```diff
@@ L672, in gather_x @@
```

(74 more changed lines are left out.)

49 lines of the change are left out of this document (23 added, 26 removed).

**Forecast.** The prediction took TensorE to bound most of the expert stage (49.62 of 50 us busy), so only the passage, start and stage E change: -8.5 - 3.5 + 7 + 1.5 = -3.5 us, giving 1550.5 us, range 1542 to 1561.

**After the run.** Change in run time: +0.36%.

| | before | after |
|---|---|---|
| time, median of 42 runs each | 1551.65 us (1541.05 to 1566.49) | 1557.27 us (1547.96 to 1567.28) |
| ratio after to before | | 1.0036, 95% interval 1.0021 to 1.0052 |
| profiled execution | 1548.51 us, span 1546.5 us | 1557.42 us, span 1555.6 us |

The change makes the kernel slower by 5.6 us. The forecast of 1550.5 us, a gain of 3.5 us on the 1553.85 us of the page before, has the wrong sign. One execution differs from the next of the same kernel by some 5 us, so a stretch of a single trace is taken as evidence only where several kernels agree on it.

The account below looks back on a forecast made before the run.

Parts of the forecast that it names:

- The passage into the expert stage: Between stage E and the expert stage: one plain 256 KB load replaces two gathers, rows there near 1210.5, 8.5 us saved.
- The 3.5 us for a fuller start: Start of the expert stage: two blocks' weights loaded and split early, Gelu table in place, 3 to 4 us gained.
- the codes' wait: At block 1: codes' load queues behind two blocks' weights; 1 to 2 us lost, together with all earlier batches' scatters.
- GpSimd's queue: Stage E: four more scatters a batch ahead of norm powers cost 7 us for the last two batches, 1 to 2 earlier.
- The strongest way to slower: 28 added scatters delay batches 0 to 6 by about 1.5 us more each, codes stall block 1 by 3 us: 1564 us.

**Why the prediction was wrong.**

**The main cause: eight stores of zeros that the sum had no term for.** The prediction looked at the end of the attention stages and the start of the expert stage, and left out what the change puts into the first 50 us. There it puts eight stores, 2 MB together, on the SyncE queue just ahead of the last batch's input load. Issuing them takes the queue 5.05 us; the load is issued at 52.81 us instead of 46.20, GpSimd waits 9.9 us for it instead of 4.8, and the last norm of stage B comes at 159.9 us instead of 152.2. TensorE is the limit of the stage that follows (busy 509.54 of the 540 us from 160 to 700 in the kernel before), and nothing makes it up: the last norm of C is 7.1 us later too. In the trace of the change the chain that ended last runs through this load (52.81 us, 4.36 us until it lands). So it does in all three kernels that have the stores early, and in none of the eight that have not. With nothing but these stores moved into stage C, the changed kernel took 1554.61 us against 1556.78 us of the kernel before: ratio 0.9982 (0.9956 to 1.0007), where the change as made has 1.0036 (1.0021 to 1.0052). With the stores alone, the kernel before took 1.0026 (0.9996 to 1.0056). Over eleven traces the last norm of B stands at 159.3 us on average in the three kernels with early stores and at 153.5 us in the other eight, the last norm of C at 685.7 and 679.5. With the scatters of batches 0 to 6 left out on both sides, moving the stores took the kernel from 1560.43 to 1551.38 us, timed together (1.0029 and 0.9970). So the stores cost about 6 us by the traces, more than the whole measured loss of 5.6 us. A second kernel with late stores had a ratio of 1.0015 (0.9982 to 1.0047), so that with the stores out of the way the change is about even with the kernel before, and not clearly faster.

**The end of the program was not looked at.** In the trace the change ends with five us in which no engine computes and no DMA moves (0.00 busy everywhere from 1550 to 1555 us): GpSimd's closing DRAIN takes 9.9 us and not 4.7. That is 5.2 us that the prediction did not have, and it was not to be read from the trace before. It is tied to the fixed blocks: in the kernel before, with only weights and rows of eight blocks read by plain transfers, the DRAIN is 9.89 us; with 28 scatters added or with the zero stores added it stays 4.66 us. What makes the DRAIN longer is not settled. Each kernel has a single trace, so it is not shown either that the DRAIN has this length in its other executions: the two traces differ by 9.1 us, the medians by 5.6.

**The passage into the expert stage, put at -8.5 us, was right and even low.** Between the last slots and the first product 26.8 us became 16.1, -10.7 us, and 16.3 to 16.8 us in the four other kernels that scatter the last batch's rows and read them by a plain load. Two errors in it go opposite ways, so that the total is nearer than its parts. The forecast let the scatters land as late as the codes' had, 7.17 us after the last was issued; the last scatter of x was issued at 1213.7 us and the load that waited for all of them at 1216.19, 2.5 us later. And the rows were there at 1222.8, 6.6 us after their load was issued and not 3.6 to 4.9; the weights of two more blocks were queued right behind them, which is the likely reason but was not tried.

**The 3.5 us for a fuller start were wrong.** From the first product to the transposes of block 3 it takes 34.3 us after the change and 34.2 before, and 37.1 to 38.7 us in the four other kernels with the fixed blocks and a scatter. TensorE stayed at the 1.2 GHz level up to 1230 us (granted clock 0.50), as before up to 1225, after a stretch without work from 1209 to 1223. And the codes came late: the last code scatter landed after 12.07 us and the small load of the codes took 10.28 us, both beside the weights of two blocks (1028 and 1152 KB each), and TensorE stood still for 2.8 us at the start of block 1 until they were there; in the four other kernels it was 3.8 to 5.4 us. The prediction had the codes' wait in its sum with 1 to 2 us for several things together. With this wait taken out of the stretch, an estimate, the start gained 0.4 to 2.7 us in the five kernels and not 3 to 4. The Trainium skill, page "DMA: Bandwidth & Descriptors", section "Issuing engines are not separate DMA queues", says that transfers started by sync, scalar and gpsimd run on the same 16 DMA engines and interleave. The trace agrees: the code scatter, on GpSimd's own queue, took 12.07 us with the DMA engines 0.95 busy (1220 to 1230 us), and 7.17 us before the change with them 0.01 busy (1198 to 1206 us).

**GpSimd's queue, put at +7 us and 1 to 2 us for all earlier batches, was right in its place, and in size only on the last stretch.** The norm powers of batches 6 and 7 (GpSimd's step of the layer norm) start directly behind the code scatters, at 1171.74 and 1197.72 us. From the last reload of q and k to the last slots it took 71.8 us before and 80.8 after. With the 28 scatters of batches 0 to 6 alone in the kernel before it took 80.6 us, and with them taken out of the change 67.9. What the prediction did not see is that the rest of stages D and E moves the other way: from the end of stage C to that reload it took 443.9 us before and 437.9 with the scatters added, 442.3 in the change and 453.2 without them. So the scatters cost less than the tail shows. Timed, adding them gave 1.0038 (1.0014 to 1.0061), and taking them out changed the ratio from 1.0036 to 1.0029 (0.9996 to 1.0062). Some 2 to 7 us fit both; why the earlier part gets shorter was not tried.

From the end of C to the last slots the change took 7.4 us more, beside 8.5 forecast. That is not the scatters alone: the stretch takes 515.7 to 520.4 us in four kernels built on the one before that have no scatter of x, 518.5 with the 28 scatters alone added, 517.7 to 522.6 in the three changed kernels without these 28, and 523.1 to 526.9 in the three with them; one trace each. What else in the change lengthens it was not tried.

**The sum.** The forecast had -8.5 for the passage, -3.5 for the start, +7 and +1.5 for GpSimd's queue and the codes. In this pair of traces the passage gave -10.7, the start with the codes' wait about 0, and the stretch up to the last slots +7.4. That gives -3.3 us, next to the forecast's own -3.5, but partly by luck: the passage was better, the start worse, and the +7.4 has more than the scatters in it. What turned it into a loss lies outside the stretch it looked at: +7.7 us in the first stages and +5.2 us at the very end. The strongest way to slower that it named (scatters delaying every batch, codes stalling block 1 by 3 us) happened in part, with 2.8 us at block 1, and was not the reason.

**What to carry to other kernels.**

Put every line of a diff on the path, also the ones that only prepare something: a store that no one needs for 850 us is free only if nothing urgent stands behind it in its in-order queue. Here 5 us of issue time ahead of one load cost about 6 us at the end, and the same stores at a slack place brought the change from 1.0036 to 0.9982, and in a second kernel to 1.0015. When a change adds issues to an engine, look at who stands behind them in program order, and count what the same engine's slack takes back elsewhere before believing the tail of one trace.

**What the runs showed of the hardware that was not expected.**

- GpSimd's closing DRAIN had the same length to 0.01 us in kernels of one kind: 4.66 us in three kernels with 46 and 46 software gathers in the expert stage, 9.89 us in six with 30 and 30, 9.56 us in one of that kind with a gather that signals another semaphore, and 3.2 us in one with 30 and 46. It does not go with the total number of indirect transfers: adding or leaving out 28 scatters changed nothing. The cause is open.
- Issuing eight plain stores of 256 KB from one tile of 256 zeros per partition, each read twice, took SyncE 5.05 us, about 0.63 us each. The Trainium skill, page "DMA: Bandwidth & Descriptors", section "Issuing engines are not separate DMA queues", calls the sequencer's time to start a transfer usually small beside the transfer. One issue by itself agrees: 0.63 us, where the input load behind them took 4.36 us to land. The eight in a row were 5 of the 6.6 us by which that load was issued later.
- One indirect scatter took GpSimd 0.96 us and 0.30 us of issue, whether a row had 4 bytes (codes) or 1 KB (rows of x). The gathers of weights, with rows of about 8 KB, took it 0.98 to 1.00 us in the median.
######
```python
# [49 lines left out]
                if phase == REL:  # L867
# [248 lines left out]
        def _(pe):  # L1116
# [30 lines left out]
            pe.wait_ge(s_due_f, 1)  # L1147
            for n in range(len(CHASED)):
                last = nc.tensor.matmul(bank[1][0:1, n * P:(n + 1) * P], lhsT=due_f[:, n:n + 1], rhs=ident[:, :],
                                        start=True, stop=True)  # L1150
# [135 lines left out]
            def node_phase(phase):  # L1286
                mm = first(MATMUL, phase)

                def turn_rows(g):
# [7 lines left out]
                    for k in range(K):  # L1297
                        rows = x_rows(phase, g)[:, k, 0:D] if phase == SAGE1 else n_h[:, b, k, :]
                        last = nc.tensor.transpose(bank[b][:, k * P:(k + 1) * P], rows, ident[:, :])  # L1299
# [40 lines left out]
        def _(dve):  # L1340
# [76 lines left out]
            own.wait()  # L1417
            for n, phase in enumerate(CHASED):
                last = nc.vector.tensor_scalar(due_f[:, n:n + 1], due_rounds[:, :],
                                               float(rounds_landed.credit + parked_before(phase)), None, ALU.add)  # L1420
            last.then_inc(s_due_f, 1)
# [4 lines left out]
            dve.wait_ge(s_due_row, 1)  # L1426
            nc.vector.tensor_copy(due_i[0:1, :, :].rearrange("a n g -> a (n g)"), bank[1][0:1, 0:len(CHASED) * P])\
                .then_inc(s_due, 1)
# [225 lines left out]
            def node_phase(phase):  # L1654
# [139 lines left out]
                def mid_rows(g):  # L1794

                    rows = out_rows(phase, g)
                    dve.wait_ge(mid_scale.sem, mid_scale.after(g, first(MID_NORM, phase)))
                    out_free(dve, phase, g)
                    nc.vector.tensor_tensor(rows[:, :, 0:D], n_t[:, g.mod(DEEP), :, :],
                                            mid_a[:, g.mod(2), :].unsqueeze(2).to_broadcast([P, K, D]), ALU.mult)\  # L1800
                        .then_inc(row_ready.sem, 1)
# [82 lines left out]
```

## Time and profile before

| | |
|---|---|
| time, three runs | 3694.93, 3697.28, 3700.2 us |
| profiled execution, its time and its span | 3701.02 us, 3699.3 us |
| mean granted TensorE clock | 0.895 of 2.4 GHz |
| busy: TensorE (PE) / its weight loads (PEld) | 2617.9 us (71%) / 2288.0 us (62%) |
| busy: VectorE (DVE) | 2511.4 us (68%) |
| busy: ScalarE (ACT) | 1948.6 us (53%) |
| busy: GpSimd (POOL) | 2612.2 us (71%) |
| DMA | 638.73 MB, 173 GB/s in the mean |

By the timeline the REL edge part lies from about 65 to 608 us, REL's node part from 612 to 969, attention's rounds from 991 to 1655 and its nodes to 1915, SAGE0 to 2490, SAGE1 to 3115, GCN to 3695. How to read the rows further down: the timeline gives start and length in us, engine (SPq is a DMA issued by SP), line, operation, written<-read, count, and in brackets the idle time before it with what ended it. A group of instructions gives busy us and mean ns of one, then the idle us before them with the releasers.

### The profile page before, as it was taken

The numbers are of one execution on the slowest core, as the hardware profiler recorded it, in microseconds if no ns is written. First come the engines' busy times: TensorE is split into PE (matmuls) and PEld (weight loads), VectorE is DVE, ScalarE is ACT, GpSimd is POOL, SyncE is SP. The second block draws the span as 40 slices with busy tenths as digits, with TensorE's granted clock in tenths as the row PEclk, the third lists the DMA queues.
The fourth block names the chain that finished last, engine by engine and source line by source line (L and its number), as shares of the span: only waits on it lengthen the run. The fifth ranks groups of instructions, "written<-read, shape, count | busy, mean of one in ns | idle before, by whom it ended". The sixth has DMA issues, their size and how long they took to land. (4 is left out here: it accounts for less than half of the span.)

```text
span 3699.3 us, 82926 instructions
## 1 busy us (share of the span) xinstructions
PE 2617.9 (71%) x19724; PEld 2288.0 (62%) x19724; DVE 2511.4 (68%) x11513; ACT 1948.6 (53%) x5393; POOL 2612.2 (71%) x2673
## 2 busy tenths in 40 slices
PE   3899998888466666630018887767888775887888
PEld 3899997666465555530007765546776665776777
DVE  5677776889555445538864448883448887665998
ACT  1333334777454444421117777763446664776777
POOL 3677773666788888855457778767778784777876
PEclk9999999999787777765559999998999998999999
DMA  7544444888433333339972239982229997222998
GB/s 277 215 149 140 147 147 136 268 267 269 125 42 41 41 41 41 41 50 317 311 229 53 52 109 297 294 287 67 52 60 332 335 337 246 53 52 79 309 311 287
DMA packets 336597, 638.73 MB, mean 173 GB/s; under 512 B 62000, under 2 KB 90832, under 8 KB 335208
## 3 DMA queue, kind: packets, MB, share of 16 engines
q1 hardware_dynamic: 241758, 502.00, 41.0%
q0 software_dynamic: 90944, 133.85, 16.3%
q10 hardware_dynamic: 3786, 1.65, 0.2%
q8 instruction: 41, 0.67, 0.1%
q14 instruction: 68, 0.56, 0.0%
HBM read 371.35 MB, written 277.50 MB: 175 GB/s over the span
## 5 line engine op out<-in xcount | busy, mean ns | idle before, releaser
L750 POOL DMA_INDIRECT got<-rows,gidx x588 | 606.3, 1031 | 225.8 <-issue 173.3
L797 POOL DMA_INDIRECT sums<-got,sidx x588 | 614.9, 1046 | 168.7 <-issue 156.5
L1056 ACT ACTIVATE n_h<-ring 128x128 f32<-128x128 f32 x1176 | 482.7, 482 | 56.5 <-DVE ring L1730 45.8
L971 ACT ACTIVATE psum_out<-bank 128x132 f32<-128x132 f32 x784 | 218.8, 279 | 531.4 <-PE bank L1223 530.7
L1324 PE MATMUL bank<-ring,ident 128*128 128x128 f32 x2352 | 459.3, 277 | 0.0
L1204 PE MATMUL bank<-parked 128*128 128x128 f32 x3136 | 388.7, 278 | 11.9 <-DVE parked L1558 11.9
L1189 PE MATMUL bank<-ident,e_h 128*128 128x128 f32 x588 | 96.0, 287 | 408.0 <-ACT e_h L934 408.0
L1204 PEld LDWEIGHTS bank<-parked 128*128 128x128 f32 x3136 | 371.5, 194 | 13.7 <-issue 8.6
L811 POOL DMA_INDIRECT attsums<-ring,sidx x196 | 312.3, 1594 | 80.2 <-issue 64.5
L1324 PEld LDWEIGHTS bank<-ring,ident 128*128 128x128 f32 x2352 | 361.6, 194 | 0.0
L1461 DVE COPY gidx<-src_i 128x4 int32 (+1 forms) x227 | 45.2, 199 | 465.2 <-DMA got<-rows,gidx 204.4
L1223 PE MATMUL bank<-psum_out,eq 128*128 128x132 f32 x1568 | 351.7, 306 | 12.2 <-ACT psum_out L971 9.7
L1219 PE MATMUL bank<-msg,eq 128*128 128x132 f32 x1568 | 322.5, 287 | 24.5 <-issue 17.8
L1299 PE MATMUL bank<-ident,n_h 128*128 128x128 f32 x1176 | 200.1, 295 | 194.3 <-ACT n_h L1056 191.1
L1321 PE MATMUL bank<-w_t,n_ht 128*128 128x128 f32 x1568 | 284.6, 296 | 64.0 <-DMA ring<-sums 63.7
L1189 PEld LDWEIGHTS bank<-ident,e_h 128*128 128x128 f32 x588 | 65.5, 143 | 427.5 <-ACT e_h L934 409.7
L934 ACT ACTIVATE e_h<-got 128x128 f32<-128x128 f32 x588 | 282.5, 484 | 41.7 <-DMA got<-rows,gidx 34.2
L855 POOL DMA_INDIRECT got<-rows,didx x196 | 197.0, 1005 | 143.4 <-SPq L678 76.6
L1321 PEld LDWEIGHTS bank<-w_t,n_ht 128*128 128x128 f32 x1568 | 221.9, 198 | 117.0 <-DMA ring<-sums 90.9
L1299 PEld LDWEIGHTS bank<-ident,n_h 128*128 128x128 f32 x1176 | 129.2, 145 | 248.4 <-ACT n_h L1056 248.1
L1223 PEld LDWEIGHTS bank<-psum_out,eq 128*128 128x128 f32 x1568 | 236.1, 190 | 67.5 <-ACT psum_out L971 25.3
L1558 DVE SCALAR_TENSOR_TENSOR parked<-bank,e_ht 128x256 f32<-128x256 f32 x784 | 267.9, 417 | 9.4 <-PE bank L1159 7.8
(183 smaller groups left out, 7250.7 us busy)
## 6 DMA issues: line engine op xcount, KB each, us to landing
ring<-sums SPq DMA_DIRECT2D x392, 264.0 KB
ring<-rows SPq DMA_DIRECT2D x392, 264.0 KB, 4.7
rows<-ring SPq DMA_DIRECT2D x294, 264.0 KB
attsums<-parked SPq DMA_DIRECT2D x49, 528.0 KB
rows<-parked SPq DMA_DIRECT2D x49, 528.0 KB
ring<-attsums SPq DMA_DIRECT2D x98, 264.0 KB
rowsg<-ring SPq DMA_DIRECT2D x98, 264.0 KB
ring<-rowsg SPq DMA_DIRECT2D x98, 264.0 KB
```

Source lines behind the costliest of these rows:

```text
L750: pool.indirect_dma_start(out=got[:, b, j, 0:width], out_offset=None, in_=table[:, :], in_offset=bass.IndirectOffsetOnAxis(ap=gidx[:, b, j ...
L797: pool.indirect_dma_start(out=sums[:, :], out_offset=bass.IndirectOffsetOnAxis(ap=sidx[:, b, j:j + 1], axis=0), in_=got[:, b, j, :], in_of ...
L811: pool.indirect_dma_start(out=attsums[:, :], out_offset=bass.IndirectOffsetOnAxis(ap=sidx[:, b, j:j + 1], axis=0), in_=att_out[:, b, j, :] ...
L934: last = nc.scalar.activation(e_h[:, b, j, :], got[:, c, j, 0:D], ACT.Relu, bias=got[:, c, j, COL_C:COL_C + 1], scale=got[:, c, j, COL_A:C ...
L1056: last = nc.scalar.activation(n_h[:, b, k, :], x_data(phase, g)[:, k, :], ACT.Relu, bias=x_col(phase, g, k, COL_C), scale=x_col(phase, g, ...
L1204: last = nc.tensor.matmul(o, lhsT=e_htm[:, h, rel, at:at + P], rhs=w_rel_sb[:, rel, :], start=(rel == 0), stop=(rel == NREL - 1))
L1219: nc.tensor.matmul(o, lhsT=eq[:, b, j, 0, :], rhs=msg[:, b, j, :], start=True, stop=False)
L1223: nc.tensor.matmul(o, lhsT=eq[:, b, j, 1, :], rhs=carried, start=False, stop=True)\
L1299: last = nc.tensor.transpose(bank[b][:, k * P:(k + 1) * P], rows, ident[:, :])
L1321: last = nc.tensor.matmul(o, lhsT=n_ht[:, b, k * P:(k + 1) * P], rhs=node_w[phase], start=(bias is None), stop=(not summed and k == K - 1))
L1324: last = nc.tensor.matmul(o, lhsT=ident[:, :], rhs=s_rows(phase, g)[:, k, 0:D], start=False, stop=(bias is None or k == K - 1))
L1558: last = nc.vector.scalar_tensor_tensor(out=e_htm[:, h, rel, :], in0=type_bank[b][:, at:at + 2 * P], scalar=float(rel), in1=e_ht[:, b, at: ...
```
######
- Exercise goal
Reproduce, exactly as they stand in the data above, the lines from the one that holds "- the codes'" to the one that holds "- GpSimd's queue: Stage", inclusive.

- Result below
- the codes' wait: At block 1: codes' load queues behind two blocks' weights; 1 to 2 us lost, together with all earlier batches' scatters.
- GpSimd's queue: Stage E: four more scatters a batch ahead of norm powers cost 7 us for the last two batches, 1 to 2 earlier.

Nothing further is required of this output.